見た目だけの歯並びは永続性がありません、機能に合わせた噛み合わせと歯並びがとても重要です。
以前優秀な矯正専門医が仰っていたのですが、
「従来のアメリカを中心に発達した、抜歯を行いスペースを作り歯を並べる矯正治療は、見た目だけ綺麗に歯が並ぶだけで他の多くのことを犠牲にしてしまっている」
とのことでした。
私はその言葉に強く賛同します。
2010年代頃から欧米の矯正、補綴(被せ物や入れ歯、かみ合わせ)の専門医を中心に、気道(Air Way)を考えた歯科医療というテーマがしばしば顕在されるようになりました。
かみ合わせや歯並びがその人の呼吸、特に睡眠時無呼吸症に大きく影響を与えることが分かってきています。
抜歯をして歯を並べることで口の中の容積が狭くなり、舌の置き場がなくなり喉をふさぎやすくなる。

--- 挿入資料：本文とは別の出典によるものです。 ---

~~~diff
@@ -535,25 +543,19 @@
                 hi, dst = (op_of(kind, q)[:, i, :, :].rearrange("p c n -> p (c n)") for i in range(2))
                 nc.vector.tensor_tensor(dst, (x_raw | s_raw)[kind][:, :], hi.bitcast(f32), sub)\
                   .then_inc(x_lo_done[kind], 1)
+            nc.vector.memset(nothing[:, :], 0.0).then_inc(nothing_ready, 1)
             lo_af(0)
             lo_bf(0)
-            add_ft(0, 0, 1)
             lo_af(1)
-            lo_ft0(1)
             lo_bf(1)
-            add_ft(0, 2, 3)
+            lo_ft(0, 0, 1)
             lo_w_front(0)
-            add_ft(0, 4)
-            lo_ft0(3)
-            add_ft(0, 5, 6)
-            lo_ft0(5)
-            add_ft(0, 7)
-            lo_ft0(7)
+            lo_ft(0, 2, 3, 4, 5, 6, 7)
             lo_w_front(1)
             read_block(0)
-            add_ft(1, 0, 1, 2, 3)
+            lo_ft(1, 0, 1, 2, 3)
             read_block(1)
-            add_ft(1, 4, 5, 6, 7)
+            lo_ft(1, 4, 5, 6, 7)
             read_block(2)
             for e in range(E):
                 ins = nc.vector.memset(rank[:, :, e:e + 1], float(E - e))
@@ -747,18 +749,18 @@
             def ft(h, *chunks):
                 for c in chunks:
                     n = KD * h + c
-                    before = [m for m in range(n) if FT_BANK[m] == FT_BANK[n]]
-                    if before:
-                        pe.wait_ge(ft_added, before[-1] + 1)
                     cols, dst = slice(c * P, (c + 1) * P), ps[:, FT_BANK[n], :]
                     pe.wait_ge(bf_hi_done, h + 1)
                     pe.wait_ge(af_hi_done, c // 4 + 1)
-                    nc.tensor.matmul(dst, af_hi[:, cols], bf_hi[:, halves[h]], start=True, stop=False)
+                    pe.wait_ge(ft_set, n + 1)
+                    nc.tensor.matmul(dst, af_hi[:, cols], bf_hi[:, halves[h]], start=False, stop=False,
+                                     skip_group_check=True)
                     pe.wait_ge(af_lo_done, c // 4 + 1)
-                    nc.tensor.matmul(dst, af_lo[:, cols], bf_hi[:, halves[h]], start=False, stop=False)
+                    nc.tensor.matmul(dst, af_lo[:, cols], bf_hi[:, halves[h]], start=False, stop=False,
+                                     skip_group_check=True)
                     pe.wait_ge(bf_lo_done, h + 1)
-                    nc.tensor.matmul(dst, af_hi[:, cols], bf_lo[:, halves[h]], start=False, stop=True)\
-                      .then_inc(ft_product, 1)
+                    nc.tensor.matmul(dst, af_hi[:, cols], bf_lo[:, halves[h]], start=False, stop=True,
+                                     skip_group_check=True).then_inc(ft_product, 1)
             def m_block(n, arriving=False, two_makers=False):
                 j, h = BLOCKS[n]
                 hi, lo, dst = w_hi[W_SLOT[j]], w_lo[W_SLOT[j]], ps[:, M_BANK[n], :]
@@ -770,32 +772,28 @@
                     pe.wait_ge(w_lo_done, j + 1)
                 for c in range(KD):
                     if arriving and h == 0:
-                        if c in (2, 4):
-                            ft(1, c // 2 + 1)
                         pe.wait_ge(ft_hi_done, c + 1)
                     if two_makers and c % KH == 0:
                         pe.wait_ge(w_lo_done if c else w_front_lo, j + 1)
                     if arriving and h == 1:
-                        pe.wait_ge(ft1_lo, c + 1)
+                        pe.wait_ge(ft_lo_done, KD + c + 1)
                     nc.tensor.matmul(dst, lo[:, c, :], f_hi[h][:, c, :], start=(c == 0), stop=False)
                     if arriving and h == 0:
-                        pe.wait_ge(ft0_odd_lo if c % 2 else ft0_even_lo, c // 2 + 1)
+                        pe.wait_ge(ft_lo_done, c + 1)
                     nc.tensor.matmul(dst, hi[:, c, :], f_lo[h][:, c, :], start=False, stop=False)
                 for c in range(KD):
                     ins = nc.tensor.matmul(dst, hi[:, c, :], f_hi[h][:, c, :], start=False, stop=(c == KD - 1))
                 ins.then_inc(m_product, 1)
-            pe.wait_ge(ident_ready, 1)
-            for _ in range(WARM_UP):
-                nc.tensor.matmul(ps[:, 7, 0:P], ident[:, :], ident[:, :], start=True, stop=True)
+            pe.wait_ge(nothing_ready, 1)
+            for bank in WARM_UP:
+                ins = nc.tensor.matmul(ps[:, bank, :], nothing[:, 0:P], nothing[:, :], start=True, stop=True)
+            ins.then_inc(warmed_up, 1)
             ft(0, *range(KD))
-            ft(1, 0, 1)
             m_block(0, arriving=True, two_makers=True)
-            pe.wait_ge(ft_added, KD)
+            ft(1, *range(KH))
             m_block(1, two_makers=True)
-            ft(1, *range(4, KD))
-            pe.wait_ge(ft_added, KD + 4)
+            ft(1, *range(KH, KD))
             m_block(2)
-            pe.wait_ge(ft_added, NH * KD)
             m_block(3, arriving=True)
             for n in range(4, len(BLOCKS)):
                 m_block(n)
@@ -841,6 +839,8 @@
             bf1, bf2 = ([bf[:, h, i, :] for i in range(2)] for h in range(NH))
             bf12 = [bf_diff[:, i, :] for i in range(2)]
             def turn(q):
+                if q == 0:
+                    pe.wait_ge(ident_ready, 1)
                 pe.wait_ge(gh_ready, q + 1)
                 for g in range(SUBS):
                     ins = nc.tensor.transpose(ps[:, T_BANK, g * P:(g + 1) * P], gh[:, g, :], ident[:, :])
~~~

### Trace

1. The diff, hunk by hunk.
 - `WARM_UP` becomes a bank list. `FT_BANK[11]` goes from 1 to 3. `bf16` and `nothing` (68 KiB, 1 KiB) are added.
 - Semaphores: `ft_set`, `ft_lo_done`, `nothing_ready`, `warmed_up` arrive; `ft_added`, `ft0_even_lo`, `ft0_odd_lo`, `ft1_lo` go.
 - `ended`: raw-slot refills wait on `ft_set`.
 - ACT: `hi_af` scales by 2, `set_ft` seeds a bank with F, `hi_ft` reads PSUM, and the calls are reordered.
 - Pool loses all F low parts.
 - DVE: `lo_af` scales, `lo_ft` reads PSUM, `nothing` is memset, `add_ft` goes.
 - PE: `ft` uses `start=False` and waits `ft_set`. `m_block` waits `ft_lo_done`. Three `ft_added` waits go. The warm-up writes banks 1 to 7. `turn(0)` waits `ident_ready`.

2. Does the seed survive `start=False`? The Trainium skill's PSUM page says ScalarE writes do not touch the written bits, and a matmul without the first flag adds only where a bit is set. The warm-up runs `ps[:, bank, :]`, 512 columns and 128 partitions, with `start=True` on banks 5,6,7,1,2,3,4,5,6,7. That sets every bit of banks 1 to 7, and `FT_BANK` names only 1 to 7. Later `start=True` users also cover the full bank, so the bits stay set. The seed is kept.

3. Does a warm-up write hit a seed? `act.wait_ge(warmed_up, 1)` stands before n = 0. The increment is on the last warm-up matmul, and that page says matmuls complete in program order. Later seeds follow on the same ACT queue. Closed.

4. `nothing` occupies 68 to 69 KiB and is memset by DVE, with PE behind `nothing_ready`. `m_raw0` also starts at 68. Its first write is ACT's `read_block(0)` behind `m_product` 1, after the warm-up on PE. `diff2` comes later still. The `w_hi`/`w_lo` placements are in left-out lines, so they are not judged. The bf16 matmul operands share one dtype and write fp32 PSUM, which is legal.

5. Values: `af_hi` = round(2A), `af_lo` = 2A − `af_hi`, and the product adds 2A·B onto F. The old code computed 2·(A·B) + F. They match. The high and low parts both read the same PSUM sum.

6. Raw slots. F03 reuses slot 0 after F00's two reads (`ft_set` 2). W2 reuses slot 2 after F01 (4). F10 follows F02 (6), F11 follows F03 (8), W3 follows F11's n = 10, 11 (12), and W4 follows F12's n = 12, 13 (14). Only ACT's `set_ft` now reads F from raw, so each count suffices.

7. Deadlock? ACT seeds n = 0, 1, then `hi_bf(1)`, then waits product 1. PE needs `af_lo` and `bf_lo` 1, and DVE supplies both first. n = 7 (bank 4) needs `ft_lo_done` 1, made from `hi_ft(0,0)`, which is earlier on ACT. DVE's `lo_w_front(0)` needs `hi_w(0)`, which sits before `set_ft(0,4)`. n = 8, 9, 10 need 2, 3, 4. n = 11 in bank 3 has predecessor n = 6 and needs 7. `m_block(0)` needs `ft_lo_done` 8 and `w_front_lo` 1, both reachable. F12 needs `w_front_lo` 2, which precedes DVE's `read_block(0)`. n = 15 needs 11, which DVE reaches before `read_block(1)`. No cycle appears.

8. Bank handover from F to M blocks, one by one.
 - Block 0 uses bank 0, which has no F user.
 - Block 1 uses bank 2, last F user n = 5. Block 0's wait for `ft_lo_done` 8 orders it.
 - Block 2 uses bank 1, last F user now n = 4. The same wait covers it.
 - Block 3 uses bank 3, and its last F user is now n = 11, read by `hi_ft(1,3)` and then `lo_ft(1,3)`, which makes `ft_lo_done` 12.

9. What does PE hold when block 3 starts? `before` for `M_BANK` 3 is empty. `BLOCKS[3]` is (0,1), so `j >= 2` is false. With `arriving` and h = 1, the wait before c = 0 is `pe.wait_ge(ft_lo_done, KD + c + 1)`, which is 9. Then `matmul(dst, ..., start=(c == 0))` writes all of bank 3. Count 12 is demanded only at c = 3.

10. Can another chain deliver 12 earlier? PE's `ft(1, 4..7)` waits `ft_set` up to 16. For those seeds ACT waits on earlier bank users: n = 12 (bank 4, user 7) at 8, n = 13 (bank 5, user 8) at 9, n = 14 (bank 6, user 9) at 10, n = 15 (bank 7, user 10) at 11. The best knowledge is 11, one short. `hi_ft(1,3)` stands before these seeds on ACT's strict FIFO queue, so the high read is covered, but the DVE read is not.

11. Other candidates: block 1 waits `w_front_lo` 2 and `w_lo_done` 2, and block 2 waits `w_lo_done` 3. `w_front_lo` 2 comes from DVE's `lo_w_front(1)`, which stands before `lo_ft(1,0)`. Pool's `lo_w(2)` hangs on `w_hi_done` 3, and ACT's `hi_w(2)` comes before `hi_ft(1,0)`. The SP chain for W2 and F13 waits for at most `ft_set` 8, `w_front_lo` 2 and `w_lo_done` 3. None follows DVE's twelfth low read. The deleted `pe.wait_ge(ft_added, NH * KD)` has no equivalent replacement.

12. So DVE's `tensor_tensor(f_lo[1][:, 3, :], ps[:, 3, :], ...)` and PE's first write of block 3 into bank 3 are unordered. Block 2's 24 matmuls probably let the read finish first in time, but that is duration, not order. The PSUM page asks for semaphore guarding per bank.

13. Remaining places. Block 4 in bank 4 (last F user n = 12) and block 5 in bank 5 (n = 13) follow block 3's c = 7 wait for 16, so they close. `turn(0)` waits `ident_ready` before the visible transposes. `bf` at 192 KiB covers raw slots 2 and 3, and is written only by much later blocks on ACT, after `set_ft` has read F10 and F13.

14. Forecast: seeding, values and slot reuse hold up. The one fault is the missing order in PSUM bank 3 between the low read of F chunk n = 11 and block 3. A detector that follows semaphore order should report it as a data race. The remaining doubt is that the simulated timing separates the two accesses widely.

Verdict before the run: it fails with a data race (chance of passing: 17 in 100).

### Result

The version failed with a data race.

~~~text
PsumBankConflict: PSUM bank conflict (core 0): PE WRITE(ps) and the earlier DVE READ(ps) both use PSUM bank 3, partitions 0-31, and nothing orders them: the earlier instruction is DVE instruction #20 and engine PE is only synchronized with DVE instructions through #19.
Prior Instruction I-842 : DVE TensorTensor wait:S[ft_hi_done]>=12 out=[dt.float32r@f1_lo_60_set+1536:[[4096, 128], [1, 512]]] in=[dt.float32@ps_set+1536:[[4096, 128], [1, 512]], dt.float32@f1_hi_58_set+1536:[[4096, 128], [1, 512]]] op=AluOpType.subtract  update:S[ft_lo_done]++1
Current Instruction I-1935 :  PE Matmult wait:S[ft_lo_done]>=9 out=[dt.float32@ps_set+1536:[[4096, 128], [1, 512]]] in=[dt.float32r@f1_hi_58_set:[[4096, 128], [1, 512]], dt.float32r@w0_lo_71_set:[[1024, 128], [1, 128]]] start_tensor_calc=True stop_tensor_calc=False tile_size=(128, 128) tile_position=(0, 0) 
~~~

入れ歯が小さく舌の置き場がなくなり喉をふさぎやすくなる。
今まではわかっていなかったことが解明されつつあります。
口の中の容積が狭くなると呼吸や飲み込み、視力などにも悪影響を与えることがあるのです。
見た目も大事ですが、しっかり噛めて長持ちし良い成長を促す「歯並び」を育成するには、食生活、生活スタイル、態癖、咬み癖、呼吸や舌も含めた姿勢を診る事が大事だと考えています。
そのためには患者さんの理解と協力なしでは治療がうまくすすみません。
澤本歯科医院では患者さんと一緒に悪くなる原因を取り除き、歯並びだけではなく、顎関節、呼吸、咀嚼、嚥下、姿勢、成長にも良い影響を与える医療を提供していきたいと考えています。